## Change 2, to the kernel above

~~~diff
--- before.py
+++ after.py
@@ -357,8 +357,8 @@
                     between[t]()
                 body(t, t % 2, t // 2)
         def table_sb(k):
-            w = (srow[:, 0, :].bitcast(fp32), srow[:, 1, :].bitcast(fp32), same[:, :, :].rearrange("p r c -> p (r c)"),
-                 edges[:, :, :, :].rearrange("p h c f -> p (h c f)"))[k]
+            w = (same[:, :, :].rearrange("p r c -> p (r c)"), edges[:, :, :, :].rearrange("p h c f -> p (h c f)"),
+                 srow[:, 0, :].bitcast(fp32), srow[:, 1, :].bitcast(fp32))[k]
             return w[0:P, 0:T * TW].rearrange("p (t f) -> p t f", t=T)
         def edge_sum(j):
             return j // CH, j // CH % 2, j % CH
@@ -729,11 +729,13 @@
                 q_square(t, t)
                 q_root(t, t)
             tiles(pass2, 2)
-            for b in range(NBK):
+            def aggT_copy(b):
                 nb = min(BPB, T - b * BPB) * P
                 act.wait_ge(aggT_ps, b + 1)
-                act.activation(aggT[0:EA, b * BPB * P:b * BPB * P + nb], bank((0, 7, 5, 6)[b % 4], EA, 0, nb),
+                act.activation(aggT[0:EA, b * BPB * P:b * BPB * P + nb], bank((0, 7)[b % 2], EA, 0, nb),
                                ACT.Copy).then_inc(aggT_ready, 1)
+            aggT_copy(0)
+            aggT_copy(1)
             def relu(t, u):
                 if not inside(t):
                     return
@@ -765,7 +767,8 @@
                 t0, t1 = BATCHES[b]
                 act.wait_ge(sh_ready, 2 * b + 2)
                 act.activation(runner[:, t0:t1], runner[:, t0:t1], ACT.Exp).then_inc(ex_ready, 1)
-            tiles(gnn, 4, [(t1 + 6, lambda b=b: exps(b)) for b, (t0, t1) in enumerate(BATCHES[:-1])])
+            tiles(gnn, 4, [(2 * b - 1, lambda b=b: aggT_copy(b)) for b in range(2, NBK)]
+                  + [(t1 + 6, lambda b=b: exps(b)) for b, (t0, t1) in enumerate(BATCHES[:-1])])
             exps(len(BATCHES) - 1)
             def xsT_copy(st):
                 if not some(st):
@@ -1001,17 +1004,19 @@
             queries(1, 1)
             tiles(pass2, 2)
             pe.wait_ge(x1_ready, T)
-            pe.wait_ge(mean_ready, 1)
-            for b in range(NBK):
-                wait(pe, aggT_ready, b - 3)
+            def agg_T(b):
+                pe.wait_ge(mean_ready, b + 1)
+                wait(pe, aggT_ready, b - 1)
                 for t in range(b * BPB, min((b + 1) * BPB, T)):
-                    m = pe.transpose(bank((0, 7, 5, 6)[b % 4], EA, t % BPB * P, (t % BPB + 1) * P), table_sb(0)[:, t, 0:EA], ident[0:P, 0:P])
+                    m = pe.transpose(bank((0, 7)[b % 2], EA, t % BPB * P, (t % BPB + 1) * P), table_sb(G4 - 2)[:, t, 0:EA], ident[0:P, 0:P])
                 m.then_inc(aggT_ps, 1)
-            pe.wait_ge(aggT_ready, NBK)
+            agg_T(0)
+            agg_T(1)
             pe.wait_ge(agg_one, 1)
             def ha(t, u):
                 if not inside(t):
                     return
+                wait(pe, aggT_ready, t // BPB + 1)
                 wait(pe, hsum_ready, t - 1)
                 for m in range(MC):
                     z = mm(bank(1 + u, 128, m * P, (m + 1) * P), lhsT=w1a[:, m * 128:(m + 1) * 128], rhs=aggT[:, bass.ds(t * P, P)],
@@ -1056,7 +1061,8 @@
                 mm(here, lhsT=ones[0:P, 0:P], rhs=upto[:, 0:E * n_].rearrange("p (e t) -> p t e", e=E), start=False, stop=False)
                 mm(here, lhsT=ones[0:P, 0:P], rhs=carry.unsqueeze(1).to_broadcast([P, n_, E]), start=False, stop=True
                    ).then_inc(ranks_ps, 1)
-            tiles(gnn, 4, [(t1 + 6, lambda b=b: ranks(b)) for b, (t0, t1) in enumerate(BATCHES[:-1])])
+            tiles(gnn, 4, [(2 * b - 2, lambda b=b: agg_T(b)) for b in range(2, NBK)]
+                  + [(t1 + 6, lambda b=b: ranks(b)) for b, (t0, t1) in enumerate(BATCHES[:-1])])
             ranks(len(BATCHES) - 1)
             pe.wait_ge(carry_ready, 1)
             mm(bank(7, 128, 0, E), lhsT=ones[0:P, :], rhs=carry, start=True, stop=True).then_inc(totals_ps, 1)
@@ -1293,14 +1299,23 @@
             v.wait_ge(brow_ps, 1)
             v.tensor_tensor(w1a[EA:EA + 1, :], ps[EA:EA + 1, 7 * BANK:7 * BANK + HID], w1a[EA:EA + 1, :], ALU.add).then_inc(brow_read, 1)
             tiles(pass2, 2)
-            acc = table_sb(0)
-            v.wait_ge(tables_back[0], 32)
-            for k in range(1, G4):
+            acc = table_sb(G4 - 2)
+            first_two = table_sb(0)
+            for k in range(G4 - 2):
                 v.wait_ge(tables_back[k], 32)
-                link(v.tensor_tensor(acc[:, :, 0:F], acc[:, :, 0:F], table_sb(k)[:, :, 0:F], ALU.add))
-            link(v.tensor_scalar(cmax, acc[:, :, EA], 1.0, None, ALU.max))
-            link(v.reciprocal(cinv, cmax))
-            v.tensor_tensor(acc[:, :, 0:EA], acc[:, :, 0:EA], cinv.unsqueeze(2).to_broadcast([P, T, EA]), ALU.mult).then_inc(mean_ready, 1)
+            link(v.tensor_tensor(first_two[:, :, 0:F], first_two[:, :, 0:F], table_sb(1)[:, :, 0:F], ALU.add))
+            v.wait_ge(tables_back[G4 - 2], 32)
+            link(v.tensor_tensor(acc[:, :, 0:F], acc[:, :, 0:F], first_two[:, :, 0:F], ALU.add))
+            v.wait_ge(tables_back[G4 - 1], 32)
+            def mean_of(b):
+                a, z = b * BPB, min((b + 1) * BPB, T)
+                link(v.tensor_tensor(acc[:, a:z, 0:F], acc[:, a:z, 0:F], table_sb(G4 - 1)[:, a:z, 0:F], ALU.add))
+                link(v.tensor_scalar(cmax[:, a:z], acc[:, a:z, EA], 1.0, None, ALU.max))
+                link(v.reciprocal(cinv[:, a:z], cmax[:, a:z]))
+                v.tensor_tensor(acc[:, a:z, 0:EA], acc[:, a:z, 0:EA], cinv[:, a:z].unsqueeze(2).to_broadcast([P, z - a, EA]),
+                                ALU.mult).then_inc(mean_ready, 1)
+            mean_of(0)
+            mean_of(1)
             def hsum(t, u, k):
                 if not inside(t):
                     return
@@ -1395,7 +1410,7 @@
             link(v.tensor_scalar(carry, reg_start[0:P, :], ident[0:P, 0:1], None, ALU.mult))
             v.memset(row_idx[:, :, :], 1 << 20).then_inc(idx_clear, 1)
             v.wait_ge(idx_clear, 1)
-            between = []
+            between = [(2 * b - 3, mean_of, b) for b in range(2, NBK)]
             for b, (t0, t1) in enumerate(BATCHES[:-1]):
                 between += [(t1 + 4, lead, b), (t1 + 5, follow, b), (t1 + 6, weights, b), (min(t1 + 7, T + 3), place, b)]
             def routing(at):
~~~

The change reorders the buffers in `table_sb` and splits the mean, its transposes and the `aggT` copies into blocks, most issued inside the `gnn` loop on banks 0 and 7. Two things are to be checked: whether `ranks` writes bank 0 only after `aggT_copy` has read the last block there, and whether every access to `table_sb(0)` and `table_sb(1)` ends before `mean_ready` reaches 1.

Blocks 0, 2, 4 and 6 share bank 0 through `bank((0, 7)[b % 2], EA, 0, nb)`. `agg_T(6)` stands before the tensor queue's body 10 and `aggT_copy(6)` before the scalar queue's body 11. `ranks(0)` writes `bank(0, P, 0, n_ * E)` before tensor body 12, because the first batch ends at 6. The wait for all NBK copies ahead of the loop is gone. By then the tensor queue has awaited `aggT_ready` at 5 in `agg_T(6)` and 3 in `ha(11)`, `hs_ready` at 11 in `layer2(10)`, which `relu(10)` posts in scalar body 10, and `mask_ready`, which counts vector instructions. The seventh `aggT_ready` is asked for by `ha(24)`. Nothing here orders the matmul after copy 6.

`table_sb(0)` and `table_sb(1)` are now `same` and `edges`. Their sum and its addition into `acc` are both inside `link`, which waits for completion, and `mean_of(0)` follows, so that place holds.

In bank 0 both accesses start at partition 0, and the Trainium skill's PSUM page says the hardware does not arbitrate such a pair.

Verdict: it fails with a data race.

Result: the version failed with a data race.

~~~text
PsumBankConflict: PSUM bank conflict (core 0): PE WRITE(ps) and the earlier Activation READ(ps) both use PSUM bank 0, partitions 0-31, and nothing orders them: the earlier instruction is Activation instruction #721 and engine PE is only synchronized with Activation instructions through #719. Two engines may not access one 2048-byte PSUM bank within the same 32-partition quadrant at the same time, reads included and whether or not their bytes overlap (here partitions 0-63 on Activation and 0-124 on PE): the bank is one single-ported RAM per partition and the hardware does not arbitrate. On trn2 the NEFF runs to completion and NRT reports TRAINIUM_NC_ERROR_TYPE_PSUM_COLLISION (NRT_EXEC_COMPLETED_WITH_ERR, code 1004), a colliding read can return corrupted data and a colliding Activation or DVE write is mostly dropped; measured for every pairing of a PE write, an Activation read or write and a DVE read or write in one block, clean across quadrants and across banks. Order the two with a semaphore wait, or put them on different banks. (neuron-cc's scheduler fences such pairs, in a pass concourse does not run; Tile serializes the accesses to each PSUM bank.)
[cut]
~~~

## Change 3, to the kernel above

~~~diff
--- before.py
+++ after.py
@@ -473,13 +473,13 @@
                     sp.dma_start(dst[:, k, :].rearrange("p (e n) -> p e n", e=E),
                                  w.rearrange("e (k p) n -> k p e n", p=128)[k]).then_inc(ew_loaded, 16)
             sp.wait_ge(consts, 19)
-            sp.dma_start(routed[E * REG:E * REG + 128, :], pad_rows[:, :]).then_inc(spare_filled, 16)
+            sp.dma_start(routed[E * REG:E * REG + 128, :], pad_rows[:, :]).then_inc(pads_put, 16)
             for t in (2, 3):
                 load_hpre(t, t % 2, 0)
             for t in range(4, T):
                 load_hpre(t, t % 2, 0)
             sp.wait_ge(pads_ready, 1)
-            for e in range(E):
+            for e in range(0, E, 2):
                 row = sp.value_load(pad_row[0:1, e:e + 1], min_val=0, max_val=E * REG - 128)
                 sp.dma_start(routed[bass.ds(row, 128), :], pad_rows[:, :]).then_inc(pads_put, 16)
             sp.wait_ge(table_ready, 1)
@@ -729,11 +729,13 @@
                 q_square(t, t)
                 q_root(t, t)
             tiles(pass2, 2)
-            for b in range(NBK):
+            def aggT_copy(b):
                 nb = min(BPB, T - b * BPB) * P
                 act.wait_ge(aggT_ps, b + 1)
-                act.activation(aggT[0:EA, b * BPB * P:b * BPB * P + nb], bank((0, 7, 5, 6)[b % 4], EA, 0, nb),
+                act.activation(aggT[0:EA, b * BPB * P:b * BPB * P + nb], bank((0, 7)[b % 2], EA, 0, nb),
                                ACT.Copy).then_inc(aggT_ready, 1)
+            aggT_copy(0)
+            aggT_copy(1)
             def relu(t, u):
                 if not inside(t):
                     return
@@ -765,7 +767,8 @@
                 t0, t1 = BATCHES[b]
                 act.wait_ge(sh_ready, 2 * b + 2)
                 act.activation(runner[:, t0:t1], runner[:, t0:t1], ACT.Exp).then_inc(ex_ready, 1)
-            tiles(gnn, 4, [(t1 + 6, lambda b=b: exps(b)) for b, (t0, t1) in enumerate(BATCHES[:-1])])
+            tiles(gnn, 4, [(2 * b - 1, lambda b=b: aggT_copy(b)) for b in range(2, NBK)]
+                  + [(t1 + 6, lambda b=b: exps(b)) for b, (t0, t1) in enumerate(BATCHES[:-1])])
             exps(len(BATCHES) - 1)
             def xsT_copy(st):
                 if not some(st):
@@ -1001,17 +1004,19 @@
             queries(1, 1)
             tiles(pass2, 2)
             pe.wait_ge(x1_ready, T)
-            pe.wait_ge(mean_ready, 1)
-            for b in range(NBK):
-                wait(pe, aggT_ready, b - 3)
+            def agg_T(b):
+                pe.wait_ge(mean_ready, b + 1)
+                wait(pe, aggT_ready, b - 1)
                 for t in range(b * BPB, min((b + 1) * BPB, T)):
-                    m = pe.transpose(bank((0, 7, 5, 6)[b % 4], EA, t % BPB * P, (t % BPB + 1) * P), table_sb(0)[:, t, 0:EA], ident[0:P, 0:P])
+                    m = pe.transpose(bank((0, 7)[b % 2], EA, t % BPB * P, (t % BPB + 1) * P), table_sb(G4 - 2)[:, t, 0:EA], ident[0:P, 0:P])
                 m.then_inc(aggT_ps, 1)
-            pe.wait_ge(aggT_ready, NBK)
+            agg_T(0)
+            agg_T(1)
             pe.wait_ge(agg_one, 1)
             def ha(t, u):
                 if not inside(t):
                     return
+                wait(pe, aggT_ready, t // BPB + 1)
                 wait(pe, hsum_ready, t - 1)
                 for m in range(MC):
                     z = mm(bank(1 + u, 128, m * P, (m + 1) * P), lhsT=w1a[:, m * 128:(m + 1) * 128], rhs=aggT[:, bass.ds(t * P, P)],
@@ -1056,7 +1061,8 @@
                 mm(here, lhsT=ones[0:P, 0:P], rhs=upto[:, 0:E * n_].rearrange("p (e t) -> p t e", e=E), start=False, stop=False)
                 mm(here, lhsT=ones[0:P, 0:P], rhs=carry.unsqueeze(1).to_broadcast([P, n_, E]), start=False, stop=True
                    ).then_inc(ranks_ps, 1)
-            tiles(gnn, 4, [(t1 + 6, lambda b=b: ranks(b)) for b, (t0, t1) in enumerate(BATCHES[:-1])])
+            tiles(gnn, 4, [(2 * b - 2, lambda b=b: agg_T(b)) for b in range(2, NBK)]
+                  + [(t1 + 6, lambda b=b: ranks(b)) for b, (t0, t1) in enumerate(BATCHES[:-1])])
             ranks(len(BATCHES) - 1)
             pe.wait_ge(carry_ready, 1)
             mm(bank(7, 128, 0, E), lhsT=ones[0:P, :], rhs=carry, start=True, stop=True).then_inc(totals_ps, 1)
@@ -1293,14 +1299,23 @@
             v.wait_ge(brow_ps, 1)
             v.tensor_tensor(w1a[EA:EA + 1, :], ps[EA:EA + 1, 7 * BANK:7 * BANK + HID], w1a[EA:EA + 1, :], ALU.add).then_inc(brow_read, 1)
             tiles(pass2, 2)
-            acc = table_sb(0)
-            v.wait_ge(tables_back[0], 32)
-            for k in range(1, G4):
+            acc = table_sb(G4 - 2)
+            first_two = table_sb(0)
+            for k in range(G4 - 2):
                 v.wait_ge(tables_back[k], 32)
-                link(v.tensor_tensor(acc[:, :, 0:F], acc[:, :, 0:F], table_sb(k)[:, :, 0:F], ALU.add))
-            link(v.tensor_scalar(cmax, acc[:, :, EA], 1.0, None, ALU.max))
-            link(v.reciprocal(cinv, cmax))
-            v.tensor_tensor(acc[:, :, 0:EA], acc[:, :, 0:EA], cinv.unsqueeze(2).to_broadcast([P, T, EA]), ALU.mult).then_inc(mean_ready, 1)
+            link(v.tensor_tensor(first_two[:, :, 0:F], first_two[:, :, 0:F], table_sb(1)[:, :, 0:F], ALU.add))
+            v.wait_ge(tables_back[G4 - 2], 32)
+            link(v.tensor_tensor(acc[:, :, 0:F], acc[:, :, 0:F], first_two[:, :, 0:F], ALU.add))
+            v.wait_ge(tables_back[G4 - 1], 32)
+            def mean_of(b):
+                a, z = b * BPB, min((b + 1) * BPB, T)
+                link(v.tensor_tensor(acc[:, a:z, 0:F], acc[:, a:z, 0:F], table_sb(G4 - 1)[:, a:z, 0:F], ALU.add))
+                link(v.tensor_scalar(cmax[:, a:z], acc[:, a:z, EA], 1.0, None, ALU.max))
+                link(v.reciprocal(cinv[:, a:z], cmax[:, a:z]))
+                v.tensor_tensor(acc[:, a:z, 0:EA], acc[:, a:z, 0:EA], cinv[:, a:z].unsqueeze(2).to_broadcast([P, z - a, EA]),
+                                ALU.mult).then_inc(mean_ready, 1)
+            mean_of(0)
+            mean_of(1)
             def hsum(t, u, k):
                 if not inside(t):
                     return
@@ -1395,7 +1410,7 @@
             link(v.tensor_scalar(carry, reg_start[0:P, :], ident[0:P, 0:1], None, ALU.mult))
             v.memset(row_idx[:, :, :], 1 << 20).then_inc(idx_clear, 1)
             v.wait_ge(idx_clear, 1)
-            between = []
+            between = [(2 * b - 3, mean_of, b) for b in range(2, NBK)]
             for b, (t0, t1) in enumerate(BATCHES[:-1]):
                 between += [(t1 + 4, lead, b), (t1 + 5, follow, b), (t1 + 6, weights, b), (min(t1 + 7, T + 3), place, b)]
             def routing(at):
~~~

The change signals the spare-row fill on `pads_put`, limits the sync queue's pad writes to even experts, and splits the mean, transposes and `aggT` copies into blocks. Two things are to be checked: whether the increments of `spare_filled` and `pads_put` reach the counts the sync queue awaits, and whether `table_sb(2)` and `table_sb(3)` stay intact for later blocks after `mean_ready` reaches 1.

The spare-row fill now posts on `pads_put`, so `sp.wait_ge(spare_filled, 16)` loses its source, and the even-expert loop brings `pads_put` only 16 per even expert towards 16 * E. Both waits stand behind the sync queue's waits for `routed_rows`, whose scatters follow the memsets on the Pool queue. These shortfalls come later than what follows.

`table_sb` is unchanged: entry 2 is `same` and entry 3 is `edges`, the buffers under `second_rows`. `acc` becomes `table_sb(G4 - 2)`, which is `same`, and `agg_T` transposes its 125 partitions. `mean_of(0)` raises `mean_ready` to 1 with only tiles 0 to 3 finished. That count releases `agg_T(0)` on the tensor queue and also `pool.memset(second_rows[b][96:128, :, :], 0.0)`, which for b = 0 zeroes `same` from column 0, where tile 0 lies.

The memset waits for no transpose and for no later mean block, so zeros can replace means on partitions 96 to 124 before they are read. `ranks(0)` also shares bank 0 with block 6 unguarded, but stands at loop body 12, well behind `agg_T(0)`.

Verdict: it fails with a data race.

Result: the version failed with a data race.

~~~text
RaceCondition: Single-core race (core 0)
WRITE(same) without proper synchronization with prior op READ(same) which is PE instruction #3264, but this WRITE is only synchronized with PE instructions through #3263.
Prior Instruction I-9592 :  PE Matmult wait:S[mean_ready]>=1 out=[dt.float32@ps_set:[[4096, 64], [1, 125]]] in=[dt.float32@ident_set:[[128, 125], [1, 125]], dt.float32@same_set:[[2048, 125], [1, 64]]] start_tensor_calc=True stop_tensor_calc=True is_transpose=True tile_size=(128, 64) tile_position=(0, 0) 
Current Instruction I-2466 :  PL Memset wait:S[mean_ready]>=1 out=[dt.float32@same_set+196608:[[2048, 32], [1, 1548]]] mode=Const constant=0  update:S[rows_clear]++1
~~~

TASK GOAL:
Copy exactly. The range runs from the line containing "Current Instruction I-2466" through the last line of the data.

SOLUTION:
Current Instruction I-2466 :  PL Memset wait:S[mean_ready]>=1 out=[dt.float32@same_set+196608:[[2048, 32], [1, 1548]]] mode=Const constant=0  update:S[rows_clear]++1
~~~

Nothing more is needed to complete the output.